In the Judeo-Christian traditions, suicide is a major sin. “Despite yourself you were fashioned, and despite yourself you were born, and despite yourself you live, and despite yourself you die . . . ” So goes a passage of Jewish rabbinic teaching in the “Chapters of the Fathers.” Traditionally, Jews who committed suicide were not allowed burial in a cemetery. Christianity equally condemns suicide. Matters of life and death are in God’s hands alone, not your own. To take you own life is to sin against God.
This allows us to regard the problem of suicide in Japan in a broader perspective.
Because there is virtually no stigma attached to suicide in Japan, the statistics may be considered fairly accurate. Statistics in countries of the West may not reflect the true picture. Families of the deceased and medical practitioners are prone to construe the cause of death as accidental. In the United States, for instance, if many “accidental firearm deaths” and some single-car accidents were added into the suicide statistics, the rate would soar.
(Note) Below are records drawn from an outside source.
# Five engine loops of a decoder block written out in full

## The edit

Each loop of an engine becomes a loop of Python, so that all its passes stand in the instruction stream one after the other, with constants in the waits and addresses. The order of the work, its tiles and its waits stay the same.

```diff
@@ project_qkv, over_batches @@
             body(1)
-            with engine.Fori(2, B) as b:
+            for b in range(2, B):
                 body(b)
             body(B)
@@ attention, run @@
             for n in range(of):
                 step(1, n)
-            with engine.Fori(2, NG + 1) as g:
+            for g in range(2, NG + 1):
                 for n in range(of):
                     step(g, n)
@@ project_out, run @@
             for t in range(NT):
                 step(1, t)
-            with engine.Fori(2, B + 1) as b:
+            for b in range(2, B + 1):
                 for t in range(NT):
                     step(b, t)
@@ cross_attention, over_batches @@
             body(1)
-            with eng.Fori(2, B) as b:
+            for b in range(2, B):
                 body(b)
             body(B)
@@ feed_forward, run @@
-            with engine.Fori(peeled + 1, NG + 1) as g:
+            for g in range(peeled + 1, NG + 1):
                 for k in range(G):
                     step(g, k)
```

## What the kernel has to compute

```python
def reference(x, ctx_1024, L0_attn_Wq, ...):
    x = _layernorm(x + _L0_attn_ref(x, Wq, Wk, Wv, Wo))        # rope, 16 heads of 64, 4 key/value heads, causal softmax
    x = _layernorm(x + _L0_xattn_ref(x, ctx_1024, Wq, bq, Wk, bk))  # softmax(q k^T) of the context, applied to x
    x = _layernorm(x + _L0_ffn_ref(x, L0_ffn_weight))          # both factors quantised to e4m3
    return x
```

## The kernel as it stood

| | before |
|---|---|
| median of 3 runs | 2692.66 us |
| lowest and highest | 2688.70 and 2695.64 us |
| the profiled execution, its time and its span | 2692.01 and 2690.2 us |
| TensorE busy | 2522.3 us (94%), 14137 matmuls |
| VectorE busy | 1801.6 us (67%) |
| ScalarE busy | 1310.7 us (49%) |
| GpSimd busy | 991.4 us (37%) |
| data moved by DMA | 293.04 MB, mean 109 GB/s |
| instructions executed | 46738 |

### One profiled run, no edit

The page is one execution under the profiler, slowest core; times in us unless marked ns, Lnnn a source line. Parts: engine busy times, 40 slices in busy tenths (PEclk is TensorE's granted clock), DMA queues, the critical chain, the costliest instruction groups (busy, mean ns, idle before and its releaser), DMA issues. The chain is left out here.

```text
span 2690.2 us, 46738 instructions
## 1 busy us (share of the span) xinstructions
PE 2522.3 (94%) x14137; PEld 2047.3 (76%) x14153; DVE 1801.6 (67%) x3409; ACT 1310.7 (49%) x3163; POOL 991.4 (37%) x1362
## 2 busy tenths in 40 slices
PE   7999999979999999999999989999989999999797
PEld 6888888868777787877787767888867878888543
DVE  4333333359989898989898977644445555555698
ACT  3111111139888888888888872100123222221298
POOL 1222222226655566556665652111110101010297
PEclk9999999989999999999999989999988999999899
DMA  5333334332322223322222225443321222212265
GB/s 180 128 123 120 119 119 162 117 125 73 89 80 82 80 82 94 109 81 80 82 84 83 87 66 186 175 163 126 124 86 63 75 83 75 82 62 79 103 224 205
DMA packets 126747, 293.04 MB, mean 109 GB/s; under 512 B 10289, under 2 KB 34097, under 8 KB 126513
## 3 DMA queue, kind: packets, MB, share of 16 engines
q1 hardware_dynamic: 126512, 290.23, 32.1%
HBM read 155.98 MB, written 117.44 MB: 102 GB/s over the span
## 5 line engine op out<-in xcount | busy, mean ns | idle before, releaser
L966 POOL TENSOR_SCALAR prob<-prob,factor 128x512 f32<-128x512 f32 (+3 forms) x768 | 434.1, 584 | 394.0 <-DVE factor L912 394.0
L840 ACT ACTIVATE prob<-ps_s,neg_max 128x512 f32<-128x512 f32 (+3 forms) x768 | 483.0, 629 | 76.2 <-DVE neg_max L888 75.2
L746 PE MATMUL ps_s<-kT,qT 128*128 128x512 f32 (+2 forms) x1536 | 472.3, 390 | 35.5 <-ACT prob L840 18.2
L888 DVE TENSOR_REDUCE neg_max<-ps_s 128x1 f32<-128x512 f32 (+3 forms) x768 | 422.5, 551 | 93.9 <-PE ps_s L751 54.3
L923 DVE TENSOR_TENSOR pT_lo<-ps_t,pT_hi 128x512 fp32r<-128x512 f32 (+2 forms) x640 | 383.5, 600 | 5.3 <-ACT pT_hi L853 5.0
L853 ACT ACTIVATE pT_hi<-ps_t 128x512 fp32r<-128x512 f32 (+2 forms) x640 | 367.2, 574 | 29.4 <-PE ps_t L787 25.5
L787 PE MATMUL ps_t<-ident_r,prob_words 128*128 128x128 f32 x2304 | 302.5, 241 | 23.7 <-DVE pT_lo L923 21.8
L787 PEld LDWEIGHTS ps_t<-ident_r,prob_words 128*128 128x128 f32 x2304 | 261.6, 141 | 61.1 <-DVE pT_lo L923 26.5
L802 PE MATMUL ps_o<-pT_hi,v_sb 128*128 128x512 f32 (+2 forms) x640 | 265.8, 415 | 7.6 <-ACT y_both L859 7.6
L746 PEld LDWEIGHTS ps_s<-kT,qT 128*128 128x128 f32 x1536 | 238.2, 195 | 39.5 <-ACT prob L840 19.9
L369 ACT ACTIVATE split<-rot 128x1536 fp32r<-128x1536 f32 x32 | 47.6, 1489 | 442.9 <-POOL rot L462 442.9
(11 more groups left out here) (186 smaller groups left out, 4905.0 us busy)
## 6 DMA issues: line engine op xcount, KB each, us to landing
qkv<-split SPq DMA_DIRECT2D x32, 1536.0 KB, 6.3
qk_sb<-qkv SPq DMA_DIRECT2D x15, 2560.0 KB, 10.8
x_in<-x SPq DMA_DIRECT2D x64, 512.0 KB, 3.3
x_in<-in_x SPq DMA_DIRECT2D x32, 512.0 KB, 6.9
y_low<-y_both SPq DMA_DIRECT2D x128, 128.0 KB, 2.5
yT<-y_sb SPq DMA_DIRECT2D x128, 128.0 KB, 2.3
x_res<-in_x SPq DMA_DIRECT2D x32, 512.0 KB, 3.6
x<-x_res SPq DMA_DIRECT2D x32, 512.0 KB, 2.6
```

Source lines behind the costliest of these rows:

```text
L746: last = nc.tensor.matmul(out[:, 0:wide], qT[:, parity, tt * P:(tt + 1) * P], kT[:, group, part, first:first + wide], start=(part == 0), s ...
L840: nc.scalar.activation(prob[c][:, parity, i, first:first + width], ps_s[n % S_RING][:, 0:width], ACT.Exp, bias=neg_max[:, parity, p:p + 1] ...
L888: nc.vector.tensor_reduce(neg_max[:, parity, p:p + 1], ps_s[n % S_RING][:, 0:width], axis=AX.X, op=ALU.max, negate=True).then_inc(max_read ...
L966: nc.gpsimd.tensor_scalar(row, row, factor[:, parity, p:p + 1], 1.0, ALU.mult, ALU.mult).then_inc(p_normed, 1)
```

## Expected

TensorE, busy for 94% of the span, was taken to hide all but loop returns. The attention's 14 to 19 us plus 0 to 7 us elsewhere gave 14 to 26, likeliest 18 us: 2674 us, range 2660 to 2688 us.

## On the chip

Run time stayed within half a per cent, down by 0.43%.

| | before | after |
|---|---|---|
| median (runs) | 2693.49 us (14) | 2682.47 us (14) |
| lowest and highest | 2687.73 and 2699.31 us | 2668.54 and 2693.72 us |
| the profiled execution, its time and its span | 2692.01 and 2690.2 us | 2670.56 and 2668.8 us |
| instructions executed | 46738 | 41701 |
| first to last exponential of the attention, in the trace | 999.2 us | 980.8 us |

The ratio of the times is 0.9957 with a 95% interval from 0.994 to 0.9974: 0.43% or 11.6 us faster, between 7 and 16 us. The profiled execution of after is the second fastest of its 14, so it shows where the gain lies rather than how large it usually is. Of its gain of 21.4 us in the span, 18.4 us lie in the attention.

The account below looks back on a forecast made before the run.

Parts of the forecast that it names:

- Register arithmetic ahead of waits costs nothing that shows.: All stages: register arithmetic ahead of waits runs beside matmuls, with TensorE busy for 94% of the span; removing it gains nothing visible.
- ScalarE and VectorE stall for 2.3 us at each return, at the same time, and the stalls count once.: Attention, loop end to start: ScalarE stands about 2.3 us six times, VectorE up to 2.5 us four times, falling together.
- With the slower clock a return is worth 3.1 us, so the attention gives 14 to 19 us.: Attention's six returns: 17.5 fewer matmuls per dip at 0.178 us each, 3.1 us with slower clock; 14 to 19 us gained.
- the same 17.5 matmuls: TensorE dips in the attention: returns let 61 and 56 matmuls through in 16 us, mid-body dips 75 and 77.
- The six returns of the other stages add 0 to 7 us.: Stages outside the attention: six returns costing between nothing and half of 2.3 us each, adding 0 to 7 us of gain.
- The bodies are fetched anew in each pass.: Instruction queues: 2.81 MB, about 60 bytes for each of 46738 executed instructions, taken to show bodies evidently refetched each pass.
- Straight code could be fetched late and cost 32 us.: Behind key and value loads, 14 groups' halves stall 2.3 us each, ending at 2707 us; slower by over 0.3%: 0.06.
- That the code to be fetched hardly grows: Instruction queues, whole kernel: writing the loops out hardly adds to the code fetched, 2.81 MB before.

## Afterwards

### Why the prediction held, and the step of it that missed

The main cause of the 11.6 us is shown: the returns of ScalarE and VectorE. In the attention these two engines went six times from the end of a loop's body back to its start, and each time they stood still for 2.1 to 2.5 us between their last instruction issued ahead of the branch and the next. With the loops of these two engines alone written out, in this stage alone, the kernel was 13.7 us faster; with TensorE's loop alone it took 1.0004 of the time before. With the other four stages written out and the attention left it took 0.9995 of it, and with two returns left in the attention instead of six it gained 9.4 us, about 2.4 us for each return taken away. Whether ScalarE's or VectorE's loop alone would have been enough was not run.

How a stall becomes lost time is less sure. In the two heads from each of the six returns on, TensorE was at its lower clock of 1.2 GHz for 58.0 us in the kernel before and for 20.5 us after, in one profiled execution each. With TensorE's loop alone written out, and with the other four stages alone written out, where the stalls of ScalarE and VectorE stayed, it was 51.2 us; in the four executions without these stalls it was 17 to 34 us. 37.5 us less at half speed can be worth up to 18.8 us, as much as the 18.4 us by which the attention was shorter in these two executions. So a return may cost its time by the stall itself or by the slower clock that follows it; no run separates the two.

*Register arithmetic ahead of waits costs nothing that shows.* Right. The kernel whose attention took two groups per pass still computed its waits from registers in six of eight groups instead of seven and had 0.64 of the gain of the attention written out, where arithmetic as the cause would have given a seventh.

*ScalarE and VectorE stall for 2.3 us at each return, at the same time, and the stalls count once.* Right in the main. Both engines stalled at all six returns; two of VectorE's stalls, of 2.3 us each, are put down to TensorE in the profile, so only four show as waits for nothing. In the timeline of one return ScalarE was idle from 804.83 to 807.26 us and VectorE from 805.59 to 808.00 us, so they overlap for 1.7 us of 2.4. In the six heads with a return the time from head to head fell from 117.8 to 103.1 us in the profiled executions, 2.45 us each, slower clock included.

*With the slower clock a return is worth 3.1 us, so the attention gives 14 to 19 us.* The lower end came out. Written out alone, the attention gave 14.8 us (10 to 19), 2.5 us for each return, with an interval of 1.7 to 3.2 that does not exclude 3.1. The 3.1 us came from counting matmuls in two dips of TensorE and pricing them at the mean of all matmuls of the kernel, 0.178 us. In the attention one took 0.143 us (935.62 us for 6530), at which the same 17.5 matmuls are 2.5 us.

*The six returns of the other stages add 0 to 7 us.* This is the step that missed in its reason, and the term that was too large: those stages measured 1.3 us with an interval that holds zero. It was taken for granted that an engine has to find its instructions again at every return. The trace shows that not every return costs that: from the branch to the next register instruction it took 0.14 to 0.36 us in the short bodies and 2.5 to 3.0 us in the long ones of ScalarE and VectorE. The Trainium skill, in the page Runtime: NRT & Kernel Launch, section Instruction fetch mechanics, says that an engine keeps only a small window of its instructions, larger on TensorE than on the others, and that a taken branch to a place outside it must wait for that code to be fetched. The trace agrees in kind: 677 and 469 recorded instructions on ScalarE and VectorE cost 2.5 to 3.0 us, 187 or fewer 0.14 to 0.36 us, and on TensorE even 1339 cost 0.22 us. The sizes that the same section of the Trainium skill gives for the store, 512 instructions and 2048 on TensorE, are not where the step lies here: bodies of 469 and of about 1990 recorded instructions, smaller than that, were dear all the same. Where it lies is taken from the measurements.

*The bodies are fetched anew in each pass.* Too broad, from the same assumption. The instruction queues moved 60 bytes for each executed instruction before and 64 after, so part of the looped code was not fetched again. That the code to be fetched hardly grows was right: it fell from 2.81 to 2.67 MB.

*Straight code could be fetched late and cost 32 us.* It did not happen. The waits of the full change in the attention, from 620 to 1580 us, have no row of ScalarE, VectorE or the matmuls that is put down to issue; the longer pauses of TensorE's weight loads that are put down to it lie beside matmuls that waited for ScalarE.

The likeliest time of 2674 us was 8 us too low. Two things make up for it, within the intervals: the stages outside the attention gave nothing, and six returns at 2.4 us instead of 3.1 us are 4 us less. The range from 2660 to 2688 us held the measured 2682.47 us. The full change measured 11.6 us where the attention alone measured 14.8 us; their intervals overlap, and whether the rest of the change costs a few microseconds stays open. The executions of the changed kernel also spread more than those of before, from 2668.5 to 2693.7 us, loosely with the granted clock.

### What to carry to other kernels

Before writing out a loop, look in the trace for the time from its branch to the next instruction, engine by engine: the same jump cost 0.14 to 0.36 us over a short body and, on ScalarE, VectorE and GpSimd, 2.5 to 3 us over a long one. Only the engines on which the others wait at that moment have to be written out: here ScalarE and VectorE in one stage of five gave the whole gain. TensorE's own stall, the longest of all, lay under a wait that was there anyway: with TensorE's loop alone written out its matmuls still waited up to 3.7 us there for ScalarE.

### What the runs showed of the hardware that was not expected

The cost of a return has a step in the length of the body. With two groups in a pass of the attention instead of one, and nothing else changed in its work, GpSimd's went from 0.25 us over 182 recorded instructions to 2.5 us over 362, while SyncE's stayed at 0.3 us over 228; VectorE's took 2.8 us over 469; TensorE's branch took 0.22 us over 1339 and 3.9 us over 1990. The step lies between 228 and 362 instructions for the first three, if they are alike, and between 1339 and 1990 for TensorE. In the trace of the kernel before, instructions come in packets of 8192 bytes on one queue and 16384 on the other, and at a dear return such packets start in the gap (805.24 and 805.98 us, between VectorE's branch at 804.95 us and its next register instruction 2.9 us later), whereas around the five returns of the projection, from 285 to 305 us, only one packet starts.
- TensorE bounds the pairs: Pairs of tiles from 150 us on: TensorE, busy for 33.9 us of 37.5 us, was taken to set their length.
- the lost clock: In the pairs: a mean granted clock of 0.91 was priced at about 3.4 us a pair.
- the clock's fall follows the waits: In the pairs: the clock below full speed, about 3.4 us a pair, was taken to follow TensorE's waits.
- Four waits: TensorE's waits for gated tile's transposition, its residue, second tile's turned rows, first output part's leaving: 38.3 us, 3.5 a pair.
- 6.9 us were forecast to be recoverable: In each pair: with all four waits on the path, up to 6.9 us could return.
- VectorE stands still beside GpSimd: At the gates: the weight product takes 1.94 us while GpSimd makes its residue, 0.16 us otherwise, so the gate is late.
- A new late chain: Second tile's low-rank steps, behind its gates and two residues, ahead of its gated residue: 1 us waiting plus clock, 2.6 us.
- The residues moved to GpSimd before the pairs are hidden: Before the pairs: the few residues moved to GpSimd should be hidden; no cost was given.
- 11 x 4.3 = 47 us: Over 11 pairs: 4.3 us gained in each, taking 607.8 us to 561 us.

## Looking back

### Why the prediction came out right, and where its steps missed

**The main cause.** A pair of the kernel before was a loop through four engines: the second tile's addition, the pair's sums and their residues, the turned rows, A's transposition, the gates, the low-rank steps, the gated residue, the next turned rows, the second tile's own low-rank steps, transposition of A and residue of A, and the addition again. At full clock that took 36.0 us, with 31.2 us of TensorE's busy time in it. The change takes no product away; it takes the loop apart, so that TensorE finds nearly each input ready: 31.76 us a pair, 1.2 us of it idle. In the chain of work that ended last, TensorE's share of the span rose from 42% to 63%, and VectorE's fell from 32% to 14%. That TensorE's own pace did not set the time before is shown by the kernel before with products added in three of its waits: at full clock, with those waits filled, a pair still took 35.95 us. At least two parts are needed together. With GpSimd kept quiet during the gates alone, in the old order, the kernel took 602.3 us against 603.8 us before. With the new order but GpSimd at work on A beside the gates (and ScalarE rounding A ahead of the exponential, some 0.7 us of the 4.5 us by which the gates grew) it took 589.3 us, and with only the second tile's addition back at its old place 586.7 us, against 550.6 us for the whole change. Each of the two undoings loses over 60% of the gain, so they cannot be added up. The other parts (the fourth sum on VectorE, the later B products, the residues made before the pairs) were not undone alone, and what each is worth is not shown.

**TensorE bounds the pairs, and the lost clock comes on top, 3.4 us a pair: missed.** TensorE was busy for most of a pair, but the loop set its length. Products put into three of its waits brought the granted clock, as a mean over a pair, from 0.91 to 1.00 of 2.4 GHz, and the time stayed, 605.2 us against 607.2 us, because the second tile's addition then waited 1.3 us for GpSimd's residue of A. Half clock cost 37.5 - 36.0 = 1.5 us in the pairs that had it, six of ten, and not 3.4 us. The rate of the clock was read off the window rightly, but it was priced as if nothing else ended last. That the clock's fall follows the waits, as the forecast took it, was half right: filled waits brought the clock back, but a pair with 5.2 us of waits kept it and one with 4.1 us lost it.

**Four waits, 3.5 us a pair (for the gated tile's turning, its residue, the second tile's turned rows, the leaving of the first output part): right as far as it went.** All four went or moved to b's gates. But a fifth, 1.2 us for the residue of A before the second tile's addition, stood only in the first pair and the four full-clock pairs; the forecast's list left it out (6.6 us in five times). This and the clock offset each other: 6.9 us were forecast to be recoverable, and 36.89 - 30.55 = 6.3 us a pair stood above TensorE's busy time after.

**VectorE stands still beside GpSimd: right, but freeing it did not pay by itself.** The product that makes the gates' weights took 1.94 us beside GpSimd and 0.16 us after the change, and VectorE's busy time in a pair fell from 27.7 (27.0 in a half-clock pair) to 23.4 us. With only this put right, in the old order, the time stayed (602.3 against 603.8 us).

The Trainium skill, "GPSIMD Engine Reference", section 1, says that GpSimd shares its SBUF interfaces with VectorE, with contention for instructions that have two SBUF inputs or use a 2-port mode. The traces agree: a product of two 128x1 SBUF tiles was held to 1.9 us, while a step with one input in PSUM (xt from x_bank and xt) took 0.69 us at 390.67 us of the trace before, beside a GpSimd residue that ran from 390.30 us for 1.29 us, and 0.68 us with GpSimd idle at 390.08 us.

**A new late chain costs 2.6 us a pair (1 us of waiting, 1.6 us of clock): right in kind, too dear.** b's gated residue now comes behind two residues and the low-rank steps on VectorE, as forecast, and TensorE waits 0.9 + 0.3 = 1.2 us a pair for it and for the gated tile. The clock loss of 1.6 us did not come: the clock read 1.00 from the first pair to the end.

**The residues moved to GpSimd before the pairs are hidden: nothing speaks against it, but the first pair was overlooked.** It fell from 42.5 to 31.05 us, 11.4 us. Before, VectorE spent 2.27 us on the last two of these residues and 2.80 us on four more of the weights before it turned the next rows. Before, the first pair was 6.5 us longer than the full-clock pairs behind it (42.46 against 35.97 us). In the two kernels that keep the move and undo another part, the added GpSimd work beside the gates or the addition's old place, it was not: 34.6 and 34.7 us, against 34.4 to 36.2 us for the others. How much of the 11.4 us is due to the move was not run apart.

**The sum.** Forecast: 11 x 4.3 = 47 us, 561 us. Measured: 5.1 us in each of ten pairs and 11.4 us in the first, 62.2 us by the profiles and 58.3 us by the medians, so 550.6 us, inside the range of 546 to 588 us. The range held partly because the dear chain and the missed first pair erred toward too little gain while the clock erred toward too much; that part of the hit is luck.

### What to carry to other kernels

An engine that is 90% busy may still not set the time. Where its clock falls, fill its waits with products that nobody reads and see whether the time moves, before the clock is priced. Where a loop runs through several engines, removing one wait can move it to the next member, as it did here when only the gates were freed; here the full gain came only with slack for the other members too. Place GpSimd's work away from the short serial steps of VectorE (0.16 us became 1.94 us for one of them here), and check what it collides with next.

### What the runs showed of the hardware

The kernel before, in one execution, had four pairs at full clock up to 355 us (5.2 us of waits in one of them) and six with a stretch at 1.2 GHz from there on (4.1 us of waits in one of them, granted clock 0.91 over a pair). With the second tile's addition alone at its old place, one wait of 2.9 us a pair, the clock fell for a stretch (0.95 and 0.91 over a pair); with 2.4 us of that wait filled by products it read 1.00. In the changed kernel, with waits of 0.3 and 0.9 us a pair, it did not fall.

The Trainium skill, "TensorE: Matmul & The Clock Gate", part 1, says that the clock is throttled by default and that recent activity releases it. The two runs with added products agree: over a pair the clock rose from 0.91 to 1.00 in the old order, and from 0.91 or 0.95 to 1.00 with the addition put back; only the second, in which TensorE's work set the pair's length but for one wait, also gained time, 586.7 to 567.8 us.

Certainly, it was economic factors that drove my great aunt’s husband to kill himself in 1931, after he lost his family’s life savings and wanted his wife and children to receive money from his life insurance. My entire family grieved for him, wishing that he had not done it; and yet, it became a family secret, a “shameful” fact that had to be repressed for the sake of pride and face.
Yes, Japan can teach the rest of the world lessons in this grievous problem.
Confront the issue face on, without moral opprobrium, and determine the cause of death without resorting to the application of prejudicial religious tenets.
Treat depression with tolerance and care in public and private, and invest heavily in research on how to deal medically with mood disorders.
Train more physicians to recognize and treat psychiatric problems in their patients.
De-romanticize suicide without condemning people for attempting it.
Suicide is at once the most private and most public act. In Japan, the problem is now politically in the open. The way to deal with it is to realize that the life to be saved is not only your own.